Politique belge

Alors que la commission de l'Intérieur de la Chambre doit débuter mardi son examen du projet de loi controversé sur les visites domiciliaires, qui devraient permettre l'interpellation de personnes en séjour illégal en Belgique à l'endroit-même où elles logent, les syndicats FGTB et CSC ont déjà communiqué lundi soir leur opposition à ce texte.
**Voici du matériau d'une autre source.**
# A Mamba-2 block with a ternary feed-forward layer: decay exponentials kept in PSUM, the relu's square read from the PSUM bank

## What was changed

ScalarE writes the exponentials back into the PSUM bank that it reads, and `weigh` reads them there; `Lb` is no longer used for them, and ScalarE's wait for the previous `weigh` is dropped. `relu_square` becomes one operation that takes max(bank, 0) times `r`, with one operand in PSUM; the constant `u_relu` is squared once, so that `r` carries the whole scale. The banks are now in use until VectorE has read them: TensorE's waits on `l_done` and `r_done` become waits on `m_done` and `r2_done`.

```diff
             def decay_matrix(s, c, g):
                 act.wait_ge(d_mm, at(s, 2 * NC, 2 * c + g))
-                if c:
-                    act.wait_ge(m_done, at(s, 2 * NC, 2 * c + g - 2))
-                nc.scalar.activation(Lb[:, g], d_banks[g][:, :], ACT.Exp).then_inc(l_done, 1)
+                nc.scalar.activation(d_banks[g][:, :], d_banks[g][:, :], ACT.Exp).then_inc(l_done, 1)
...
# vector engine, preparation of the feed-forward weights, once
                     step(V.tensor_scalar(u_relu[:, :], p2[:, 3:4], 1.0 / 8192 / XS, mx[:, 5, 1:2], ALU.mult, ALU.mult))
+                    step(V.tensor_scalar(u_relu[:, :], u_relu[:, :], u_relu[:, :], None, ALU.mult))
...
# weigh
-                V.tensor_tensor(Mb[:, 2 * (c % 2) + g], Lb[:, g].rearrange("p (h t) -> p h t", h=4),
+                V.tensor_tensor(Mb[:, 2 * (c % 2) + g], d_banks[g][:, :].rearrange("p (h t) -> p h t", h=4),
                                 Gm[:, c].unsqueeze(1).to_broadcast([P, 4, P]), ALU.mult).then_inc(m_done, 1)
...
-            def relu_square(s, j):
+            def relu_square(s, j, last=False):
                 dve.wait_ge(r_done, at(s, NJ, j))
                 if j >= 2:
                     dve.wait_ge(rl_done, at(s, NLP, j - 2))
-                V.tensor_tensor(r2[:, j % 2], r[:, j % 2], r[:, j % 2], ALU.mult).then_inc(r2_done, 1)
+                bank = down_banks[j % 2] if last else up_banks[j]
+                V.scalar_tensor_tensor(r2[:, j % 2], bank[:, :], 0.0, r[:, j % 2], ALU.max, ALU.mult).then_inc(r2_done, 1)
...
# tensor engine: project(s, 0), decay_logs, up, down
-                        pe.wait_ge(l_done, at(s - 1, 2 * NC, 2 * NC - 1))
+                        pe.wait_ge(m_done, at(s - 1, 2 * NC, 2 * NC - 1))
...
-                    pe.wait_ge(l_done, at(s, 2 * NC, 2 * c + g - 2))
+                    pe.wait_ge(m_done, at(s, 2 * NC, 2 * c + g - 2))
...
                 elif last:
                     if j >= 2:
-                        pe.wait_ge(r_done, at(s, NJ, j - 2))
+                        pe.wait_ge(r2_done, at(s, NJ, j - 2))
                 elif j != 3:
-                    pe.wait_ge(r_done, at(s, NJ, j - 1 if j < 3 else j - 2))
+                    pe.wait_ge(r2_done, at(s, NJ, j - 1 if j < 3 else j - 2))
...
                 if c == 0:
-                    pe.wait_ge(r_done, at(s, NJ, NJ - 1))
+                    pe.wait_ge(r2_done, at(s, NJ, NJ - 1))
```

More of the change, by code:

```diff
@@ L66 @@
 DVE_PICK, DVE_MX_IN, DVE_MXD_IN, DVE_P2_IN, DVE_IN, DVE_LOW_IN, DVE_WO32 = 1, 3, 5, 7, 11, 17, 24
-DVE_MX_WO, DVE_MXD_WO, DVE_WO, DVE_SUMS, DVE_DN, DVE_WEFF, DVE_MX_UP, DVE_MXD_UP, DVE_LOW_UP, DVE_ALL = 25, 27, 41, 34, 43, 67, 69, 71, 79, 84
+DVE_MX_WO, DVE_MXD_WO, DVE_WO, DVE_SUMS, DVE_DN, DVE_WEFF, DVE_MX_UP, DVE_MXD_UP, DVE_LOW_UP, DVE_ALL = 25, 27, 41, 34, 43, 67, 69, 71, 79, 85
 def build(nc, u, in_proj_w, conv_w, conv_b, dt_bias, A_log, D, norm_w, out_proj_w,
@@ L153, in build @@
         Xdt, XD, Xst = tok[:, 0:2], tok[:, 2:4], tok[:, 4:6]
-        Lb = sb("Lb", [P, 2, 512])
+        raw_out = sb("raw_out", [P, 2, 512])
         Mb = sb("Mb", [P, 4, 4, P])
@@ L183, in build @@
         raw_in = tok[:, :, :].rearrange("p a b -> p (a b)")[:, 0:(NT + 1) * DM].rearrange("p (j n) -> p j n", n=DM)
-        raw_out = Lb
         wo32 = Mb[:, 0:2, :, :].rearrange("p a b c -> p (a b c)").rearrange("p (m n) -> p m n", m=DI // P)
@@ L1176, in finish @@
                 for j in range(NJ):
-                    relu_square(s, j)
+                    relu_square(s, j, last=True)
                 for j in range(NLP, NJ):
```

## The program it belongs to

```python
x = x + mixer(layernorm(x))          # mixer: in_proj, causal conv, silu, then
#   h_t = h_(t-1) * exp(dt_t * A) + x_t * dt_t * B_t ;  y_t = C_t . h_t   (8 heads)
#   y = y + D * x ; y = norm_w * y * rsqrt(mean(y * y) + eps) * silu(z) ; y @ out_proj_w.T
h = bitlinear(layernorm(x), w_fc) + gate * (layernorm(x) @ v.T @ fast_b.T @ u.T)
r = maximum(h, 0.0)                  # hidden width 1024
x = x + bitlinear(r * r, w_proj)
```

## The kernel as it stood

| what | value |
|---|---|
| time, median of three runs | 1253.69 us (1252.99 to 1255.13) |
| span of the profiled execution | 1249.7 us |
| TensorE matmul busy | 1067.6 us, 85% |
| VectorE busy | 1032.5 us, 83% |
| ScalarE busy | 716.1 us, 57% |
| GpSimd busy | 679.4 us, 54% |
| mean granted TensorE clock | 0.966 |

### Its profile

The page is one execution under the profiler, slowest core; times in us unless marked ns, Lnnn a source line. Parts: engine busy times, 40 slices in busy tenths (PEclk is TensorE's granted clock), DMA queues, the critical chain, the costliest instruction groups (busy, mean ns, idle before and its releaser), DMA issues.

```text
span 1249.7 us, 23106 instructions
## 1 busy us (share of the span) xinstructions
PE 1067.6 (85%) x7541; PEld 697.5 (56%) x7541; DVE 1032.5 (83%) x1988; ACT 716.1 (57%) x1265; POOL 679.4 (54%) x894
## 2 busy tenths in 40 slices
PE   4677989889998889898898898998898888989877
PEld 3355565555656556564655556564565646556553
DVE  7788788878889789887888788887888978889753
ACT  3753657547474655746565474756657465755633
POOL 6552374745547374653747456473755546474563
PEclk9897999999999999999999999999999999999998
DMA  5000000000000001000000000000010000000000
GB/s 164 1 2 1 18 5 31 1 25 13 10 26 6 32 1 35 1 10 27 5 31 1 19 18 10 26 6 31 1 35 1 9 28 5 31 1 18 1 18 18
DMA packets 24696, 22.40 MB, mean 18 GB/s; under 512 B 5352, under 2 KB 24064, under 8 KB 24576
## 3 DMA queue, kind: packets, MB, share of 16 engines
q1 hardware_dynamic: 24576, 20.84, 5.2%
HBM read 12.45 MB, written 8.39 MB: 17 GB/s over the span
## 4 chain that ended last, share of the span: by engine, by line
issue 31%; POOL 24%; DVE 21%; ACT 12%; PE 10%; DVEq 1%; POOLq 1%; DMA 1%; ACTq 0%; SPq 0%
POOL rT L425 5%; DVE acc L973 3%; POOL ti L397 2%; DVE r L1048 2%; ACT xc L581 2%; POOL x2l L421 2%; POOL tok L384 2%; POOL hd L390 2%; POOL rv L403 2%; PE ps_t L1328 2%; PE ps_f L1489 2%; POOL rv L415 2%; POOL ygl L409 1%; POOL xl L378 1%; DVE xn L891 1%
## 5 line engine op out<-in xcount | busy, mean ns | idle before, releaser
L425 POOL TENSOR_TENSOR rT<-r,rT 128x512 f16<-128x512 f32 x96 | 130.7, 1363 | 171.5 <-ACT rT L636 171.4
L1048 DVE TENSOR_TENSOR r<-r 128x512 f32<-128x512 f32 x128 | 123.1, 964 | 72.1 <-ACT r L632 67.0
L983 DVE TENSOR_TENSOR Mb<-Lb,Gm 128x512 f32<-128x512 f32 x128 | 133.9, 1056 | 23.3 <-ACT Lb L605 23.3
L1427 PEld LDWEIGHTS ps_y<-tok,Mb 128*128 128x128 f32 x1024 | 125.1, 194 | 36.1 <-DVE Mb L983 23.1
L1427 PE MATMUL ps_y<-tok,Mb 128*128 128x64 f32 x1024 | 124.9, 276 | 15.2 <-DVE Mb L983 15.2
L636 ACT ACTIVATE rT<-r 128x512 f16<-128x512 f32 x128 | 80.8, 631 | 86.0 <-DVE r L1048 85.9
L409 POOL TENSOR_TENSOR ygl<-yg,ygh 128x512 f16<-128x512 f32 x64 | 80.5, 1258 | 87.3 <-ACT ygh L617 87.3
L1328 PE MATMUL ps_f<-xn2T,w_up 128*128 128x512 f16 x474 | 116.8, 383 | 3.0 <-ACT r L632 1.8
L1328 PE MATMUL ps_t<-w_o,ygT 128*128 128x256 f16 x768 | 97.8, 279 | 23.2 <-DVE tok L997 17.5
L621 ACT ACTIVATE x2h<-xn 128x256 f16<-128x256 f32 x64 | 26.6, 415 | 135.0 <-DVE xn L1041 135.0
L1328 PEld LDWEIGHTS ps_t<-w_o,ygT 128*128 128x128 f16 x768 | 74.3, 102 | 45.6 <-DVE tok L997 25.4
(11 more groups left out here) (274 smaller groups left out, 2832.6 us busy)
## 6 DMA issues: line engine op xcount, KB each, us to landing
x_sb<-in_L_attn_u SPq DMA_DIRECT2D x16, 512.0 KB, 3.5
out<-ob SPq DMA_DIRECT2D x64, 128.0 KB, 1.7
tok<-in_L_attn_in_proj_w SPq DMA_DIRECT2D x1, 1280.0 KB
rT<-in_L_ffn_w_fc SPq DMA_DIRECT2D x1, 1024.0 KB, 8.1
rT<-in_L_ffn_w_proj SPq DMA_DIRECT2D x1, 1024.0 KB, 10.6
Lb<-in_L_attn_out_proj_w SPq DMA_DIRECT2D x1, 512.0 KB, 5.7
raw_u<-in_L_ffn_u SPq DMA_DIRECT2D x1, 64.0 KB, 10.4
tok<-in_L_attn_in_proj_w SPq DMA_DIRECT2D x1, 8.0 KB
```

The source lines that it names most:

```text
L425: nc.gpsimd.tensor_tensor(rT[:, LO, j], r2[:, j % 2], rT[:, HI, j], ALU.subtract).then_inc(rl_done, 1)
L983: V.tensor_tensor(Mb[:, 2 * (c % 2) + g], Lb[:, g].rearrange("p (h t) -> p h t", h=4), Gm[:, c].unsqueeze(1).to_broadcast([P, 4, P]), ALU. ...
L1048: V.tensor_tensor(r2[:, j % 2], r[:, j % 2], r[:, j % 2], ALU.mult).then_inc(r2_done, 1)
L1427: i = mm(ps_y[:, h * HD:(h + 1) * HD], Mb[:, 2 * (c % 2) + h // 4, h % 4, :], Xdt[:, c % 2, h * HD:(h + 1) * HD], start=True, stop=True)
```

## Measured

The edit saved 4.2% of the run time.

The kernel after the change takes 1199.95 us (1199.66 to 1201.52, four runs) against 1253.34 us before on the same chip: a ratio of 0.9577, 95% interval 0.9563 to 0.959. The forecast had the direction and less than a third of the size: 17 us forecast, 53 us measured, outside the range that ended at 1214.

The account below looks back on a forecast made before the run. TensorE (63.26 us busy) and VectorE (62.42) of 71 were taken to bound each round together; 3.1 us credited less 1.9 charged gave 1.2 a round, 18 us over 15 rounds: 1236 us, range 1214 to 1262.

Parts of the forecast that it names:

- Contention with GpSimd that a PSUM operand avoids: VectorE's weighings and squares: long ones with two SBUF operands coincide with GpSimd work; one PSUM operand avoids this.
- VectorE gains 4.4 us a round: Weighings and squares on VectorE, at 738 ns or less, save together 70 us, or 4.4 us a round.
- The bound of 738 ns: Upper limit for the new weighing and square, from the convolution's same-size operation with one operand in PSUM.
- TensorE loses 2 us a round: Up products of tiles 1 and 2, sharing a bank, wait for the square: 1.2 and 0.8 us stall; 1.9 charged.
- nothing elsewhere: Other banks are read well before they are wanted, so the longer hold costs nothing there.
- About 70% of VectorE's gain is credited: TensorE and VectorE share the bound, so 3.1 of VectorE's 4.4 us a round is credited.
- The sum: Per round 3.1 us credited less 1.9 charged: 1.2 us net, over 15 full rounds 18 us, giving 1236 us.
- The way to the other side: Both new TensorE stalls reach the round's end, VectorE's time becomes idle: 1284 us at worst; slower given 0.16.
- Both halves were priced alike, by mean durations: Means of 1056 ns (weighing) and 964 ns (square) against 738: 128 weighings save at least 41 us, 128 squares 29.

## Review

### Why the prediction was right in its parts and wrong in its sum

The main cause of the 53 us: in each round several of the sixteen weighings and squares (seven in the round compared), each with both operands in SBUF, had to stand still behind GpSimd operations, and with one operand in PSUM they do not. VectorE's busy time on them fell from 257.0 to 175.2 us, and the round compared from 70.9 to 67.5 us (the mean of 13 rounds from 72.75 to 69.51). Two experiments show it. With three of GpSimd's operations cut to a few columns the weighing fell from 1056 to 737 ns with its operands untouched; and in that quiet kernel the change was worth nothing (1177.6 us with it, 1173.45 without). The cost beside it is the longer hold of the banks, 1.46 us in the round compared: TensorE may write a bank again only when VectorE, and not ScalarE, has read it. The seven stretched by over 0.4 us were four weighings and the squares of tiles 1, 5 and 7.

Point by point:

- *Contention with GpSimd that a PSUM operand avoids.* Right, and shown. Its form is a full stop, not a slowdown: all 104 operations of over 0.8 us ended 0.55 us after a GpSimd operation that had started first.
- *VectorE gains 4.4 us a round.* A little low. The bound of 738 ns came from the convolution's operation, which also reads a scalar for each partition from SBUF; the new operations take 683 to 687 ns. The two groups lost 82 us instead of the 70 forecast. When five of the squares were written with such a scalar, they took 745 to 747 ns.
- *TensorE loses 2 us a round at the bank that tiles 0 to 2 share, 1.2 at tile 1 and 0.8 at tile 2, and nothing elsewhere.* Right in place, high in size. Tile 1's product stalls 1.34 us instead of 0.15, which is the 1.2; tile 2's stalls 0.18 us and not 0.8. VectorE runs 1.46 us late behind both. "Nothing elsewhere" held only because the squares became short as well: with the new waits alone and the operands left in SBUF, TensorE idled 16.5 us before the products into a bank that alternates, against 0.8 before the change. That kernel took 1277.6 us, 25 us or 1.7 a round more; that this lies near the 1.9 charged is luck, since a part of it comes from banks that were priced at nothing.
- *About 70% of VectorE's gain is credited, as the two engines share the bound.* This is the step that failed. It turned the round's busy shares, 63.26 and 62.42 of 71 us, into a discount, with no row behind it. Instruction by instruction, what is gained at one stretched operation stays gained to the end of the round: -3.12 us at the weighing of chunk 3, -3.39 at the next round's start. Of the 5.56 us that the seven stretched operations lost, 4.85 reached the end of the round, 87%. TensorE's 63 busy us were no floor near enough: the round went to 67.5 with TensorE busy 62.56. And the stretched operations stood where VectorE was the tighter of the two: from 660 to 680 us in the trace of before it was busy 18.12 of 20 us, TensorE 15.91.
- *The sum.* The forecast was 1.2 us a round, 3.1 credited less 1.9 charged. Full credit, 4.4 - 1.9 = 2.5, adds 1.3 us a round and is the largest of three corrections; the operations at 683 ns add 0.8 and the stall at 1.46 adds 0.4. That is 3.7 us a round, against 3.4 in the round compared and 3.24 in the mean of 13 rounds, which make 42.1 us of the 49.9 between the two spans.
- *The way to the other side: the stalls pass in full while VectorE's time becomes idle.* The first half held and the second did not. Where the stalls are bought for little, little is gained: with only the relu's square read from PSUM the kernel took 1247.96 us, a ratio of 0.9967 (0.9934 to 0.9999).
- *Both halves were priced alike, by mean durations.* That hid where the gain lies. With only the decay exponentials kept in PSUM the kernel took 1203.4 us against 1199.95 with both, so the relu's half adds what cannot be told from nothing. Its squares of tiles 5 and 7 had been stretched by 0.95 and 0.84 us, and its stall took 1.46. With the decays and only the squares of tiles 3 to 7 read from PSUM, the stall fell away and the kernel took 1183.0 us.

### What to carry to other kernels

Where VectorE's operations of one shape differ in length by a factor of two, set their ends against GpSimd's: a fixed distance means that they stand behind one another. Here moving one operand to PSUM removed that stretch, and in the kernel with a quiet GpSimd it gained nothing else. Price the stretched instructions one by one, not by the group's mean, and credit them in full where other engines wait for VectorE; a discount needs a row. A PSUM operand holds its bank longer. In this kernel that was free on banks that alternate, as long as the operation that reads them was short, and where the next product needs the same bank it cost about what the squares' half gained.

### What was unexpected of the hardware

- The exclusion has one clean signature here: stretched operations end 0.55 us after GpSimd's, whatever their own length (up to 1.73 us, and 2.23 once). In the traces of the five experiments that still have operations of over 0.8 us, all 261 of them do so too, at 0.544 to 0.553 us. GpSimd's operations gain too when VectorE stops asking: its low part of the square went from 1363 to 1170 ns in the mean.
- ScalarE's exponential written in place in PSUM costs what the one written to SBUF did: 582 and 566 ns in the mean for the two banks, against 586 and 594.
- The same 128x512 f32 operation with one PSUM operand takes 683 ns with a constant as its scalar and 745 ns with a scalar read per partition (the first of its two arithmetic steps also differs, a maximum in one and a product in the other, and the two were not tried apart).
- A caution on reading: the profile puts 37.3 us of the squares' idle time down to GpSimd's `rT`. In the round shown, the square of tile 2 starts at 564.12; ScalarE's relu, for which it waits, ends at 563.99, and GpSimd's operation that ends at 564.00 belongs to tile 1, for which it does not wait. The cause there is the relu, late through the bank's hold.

Dans un communiqué commun, syndicats socialiste et chrétien "demandent solennellement aux parlementaires de tous les partis de faire barrage à la proposition de loi Francken" qui leur sera soumise, selon le texte.

Les organisations syndicales y voient une "atteinte à l'article 15 de la Constitution, qui consacre l'inviolabilité du domicile". Cet article de la Constitution stipule: "le domicile est inviolable; aucune visite domiciliaire ne peut avoir lieu que dans les cas prévus par la loi et dans la forme qu'elle prescrit". Le texte qui doit passer sous les yeux des parlementaires, et qui fait l'objet de critiques de la part du monde associatif mais aussi judiciaire, vise justement à créer un cadre juridique qui autorise des visites domiciliaires de la police, à certaines conditions. Elles seraient ainsi notamment soumises à l'autorisation préalable d'un juge d'instruction. 

De telles visites, qui pourraient viser une personne étrangère "sans papiers" n'ayant pas choisi le retour volontaire et n'ayant pas coopéré à une procédure d'éloignement, pourraient se faire là où cette personne est logée, qu'il s'agisse de son domicile ou de celui d'un tiers qui l'héberge. Ce dernier point est particulièrement pointé du doigt, également dans le communiqué signé par Robert Vertenueil, secrétaire général FGTB, et Anne Léonard, secrétaire nationale CSC. "Le secrétaire d'État s'attaque à la solidarité citoyenne en permettant également aux forces de l'ordre d'entrer dans le domicile d'une personne qui ferait le choix d'offrir un hébergement à une personne sans-papier", estiment ces chefs de file des formations syndicales. Ils rappellent au passage que, durant les trois derniers mois au moins, "plusieurs milliers de citoyens se sont engagés dans l'accueil et la solidarité journalière avec les migrants", dernièrement encore via la "chaîne humaine" formée dimanche depuis le parc Maximilien à Bruxelles. "Cela prouve qu'une politique 'humaine et accueillante' est possible".